For as long as I can remember the Tories have argued, to huge effect, that a country’s economy is akin to a household budget. Simple, understandable, brilliant. Also, untrue.
The narrative – which the Tories usually command – goes like this: a household must balance its budget. If a household is in debt, then the household should cut spending. Debt must be repaid. Who could disagree with that?
Applying the same logic – with the economy like a household – the Tories argue that, particular in times of a recession, the Government must cut public expenditure in order to “balance the books”. What is good for the goose is good for the gander.
To coral public opinion in order to lay waste to public spending, beggaring millions of people, the Tories routinely trot-out this simple household analogy. As very few people have a grasp of economics, this simple argument becomes the narrative: the sun, around which all other policies submissively encircle.
This explains the Tory’s cruel policy of austerity which caused a double-dip recession i.e. a recession that, when the economy eventually improves, then falls into a second recession. This article from 2012 neatly sums up what was happening at that time: the Tories took over a recovering economy, which then plummeted into a second policy-caused recession.
The fact that most of the welfare state, in particular the NHS, was formed in the rubble of World War Two, escapes most people’s consciousness. Austerity would have been an anathema to our greatest economist: Keynes. If only we had a Keynes today.
But why write about this deceit in the midst of the pandemic? Because, in order to defend the Government from the allegations that they failed to prepare, the Government reminds us that this pandemic is “unprecedented”. As most people’s lenses do not see far back into history, most people would concur that the pandemic is – duh – unprecedented.
Even a cursory knowledge of history would reveal the numerous plagues to have struck all parts of the world. The bible describes seven plagues. Reckless Boris’ (RB) hero is the Greek statesman Pericles. RB even has a bust of Pericles, not Churchill, on his desk. As RB will know, Pericles had to steer Athens through a plague which killed up to 100,00 Athenians, including Pericles himself. By the skin of his teeth, RB nearly followed in his hero’s footsteps.
Even in my lifetime we have contended with SARS, Ebola, MERS, Swine Flu and, for animals, foot and mouth. With the world more interconnected than ever, a pandemic would spread faster than before. Bill Gates foresaw it all, as mentioned in my blog on 31 March 2020 here.
RB’s poll rating remains absurdly high, even though our people have been slaughtered, because most people assume that an event which caught them unawares, of course caught the Government unaware too. Therefore, the Government can be forgiven for its lack of preparedness.

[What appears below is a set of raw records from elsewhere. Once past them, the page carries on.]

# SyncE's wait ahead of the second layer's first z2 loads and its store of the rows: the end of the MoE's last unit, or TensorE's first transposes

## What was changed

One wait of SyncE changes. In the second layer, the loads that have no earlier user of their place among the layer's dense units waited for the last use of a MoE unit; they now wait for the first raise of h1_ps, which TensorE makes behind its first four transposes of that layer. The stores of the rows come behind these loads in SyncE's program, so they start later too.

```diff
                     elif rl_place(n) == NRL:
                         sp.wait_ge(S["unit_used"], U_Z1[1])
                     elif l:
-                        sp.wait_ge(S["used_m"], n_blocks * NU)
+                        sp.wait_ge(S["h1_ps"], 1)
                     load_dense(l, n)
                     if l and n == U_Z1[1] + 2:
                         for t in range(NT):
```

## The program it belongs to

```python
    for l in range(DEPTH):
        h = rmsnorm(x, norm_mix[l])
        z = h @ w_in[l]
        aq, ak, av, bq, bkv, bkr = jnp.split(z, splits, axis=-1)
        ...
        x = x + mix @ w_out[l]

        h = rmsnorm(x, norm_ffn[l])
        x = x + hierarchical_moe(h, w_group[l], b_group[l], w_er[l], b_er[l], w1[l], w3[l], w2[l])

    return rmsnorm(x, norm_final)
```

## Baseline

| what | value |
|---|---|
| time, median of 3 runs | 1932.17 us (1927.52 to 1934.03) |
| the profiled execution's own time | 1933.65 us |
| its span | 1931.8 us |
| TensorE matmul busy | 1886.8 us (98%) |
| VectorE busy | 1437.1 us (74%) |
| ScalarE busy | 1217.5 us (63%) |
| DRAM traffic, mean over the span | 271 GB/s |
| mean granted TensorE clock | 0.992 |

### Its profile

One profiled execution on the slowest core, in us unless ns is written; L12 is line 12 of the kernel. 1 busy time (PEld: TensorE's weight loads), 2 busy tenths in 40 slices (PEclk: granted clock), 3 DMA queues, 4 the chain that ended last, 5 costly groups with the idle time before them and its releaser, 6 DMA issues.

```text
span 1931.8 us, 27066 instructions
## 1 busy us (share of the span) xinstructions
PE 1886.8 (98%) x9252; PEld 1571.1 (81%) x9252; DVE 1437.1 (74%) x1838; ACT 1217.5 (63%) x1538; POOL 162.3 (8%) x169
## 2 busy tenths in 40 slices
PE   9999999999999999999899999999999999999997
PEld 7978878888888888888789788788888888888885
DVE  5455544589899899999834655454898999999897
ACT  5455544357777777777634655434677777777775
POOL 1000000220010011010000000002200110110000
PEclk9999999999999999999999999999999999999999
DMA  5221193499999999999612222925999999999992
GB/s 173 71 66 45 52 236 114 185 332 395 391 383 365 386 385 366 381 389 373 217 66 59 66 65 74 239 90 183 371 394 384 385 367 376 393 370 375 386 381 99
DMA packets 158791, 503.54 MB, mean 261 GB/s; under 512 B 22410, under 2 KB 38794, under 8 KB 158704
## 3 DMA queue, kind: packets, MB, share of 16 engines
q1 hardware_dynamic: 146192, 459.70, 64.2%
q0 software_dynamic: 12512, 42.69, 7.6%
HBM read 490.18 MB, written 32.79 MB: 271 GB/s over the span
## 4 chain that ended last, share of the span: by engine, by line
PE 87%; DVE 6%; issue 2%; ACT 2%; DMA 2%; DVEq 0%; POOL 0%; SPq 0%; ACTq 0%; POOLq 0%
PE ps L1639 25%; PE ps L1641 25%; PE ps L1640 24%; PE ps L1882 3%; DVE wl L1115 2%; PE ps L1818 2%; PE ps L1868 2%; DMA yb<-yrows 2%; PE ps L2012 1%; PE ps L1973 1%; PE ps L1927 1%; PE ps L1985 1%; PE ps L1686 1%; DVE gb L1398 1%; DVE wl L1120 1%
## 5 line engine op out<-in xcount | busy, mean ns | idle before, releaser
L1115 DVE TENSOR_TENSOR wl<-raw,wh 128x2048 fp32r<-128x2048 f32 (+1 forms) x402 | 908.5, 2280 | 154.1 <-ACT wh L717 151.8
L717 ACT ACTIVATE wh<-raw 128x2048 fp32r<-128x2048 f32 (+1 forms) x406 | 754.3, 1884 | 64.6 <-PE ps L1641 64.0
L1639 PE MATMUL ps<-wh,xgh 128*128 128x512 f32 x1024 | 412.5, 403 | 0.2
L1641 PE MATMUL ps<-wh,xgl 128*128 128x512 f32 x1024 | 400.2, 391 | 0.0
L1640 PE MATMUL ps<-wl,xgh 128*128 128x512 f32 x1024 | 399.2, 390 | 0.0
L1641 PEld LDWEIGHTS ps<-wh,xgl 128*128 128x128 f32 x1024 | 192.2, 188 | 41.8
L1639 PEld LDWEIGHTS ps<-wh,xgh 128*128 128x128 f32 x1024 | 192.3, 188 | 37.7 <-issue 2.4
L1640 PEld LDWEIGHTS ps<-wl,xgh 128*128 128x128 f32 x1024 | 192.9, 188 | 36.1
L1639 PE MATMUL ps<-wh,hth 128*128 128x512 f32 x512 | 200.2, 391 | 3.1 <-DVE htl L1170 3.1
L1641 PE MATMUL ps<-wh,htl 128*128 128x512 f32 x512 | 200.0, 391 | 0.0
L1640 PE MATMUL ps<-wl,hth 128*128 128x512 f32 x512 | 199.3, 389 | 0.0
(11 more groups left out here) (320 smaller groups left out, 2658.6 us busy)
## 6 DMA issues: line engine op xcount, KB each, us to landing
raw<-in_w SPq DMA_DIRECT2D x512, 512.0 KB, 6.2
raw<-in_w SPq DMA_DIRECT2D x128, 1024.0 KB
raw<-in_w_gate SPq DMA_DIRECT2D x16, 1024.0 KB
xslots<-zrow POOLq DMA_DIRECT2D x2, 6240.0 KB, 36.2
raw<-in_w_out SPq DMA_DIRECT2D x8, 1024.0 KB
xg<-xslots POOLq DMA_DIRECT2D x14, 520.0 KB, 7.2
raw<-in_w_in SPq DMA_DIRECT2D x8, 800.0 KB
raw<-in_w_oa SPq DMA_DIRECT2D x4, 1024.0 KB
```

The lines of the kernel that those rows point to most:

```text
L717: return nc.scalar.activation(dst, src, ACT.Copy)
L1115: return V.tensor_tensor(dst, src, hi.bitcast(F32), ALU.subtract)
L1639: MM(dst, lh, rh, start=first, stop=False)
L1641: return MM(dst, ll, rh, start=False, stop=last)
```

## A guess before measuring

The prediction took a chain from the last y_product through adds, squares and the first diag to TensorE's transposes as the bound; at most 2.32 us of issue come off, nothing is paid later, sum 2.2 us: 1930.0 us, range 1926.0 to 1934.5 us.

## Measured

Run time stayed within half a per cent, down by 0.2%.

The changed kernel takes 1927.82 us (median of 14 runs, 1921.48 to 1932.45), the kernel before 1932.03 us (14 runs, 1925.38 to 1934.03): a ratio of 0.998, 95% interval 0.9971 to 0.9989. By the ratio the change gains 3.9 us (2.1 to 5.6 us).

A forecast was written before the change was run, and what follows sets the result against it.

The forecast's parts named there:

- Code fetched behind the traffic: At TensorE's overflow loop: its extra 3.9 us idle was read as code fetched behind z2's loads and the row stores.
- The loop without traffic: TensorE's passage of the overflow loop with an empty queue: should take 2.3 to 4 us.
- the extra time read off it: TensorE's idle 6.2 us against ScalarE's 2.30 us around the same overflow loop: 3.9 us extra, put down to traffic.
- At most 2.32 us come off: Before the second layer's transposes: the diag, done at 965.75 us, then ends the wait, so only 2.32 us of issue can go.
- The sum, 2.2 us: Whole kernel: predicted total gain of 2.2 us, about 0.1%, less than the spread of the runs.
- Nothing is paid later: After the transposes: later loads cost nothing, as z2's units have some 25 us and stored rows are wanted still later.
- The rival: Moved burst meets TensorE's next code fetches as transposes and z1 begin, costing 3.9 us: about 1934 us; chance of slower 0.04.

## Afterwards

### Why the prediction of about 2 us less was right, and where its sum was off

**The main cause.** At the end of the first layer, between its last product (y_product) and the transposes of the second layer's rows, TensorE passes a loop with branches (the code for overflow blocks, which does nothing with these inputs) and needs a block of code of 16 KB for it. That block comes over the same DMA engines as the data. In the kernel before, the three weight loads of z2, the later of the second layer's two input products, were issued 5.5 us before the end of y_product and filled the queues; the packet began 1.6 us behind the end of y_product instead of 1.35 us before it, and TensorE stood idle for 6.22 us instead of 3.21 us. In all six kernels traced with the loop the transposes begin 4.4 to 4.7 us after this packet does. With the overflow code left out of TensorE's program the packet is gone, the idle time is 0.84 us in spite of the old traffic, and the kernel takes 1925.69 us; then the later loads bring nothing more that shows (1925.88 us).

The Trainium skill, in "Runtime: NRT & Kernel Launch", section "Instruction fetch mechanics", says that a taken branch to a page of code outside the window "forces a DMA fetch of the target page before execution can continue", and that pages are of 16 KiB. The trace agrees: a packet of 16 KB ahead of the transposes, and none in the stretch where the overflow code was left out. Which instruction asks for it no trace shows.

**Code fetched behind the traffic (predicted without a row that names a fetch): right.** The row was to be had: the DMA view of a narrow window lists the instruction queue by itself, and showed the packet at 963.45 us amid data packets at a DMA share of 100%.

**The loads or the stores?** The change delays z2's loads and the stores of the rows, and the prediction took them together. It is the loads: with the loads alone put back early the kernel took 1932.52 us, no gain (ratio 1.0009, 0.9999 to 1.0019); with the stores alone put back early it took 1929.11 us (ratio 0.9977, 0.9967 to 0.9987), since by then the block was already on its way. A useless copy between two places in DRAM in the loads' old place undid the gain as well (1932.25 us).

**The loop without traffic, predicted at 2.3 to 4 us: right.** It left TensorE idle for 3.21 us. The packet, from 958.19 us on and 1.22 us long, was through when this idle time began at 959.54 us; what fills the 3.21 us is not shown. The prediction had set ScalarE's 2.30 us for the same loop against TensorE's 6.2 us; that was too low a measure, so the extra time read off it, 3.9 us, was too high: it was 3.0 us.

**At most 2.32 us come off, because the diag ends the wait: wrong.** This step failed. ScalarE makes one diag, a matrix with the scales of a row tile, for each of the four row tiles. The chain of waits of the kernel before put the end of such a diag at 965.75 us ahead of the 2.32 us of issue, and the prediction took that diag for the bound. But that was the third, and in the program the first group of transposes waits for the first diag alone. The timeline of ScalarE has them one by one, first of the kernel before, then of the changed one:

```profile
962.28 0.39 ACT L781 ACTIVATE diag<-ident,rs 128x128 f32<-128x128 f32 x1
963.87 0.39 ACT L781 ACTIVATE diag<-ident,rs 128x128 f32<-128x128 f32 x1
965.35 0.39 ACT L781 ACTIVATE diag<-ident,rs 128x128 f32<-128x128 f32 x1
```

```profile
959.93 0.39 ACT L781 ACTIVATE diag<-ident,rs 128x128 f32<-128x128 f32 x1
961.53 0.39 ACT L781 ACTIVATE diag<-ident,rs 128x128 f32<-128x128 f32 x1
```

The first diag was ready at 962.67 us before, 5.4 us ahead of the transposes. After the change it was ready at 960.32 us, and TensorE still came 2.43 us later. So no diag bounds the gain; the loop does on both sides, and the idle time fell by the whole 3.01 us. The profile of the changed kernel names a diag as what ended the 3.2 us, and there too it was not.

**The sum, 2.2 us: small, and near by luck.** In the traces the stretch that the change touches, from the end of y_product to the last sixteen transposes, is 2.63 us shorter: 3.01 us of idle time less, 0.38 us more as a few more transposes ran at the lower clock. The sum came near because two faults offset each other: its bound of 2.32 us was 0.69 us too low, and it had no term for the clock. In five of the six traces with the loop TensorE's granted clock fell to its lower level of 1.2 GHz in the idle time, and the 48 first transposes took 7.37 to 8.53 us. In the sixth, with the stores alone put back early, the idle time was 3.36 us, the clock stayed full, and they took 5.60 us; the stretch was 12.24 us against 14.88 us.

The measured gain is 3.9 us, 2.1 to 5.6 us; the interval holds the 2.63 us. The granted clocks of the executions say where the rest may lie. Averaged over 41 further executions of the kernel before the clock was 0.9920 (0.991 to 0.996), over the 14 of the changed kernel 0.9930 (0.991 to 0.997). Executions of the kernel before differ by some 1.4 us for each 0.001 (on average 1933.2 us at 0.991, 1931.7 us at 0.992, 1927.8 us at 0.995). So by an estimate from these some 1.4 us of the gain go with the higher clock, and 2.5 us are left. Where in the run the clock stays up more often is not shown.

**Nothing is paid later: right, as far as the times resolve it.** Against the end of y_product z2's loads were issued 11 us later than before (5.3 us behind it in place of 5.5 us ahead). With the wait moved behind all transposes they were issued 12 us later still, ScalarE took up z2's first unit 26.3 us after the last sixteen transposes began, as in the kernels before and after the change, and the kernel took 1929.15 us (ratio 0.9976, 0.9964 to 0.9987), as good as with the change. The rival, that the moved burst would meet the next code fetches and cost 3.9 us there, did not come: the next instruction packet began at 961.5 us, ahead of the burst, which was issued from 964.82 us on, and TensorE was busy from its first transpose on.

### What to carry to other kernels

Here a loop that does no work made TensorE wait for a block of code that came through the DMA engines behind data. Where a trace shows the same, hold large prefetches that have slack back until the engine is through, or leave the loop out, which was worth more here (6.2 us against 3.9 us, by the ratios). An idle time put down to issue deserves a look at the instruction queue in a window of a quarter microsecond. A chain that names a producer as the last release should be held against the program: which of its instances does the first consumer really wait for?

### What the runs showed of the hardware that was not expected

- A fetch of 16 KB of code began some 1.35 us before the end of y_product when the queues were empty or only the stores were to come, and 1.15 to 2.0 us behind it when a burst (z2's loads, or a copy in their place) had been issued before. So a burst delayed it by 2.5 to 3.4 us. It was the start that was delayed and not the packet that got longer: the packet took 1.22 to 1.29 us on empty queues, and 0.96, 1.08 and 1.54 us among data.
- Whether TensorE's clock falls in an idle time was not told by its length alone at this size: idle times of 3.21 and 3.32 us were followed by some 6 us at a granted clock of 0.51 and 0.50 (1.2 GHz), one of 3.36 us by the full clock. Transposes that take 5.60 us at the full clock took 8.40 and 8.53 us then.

I have spoken to and witnessed on social media people use this argument: it’s fair enough that Government didn’t prepare for an unprecedented event, because we weren’t prepared as a household; my family didn’t foresee this. Burned into most people’s consciousness is that the household is a microcosm of a country.

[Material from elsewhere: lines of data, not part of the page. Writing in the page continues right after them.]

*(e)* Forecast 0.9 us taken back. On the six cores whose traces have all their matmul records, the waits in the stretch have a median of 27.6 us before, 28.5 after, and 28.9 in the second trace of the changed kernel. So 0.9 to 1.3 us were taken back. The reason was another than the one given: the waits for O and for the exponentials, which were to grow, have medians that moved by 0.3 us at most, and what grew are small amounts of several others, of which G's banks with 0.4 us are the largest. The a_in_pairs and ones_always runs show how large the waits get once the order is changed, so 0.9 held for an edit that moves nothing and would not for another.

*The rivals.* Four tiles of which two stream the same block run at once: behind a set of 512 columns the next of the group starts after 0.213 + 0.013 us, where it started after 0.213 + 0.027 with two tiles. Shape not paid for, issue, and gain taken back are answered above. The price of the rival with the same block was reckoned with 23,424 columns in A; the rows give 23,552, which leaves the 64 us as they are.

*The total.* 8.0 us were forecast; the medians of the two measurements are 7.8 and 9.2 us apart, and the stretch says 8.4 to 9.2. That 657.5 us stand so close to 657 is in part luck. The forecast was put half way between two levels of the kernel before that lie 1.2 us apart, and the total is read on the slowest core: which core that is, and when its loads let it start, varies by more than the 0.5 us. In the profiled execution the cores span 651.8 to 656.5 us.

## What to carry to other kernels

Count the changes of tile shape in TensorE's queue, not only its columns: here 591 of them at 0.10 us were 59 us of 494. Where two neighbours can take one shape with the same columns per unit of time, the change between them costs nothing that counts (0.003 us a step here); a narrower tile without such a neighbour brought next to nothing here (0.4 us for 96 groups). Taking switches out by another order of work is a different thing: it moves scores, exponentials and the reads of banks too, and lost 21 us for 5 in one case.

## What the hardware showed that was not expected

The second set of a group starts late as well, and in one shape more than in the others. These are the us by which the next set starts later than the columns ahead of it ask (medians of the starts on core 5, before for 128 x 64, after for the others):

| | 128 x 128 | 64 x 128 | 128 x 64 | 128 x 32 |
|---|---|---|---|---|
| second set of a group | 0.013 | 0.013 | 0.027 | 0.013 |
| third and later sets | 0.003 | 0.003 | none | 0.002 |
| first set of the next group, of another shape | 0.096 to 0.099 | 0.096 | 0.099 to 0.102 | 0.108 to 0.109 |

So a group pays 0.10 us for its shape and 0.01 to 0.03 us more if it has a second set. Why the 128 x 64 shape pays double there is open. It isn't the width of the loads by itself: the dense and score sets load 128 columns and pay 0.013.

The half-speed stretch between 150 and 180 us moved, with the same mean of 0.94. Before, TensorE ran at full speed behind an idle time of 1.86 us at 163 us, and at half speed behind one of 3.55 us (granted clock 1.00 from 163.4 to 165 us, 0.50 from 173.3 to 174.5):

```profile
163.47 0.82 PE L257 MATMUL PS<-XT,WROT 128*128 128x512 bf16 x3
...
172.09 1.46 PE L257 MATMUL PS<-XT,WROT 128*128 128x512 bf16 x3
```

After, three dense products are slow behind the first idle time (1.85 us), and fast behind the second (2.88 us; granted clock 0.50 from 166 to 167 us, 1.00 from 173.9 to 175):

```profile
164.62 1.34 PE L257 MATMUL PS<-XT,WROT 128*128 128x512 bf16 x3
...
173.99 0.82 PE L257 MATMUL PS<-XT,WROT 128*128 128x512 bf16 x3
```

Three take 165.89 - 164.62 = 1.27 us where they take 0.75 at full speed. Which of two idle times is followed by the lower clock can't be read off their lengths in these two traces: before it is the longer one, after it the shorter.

But the primary role of Government is to protect its people. Our Government wastes billions on Trident, all in the name of self-defence. But with the Cold War over, with people criss-crossing the planet more than at any time in the history of humans, a pandemic was inevitable. The greatest threat to us in the short-term was never terrorism, it was a pandemic. This isn’t hindsight-thinking: our world-leading epidemiologists knew this.
In 2014, Public Health England (PHE) released its report into a likely pandemic found here. PHE’s Chief Executive stated: “The prospect of a flu pandemic is one of the highest risks faced by the UK. Ensuring the country is fully prepared and able to respond quickly and effectively is a top priority for PHE and, of course, for the government.”

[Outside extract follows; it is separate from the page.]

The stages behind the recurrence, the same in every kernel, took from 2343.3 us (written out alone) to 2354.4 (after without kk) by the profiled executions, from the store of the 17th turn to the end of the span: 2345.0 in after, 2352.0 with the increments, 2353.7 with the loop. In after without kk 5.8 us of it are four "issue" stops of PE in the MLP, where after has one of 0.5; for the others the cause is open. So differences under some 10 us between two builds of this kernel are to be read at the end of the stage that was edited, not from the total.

The report also states (my underlining):
“With unpredictable frequency, novel influenza viruses emerge or re-emerge to cause an influenza pandemic. When this happens, it is likely that global spread will ensue rapidly, affecting large numbers of the population because there will be little or no immunity to this strain. However, until such an event occurs, the impact, expressed as the severity of the illness and proportion of the population that will be most severely affected, will be unknown. As a guide, the impact could range from a 1918-type pandemic, where severe disease was mainly in young adults, to a 2009 pandemic, where the illness was mild in most groups of the population.”
Two years after the report, in 2016, the Government war-gamed a flu-like pandemic, codenamed Exercise Cygnus. The Government never published the findings. However, the Chief Medical Officer at the time, Sally Davies, said: “We’ve just had in the UK a three-day exercise on flu, on a pandemic that killed a lot of people.” Davies highlighted that we needed more ventilators. As I blogged here, only in mid-March 2020 did the Government beg the private sector to immediately produce ventilators. “If you build them, we will buy them,” said a desperate Hancock.
Post-simulated apocalypse, the Government did nothing to prepare us. If anything, our defences weakened as PPE stockpiles deteriorated and our NHS and social care continued to decline.
Undeniably, the Government was on notice that a pandemic was coming. In the greatest derogation of duty, they didn’t protect us. So far, politically, this Government has been saved thanks to people’s learnt logic. What is needed, now, is intense, forensic decimation of the Tories as a political force. Tory Governments are a threat to us all, rich and poor.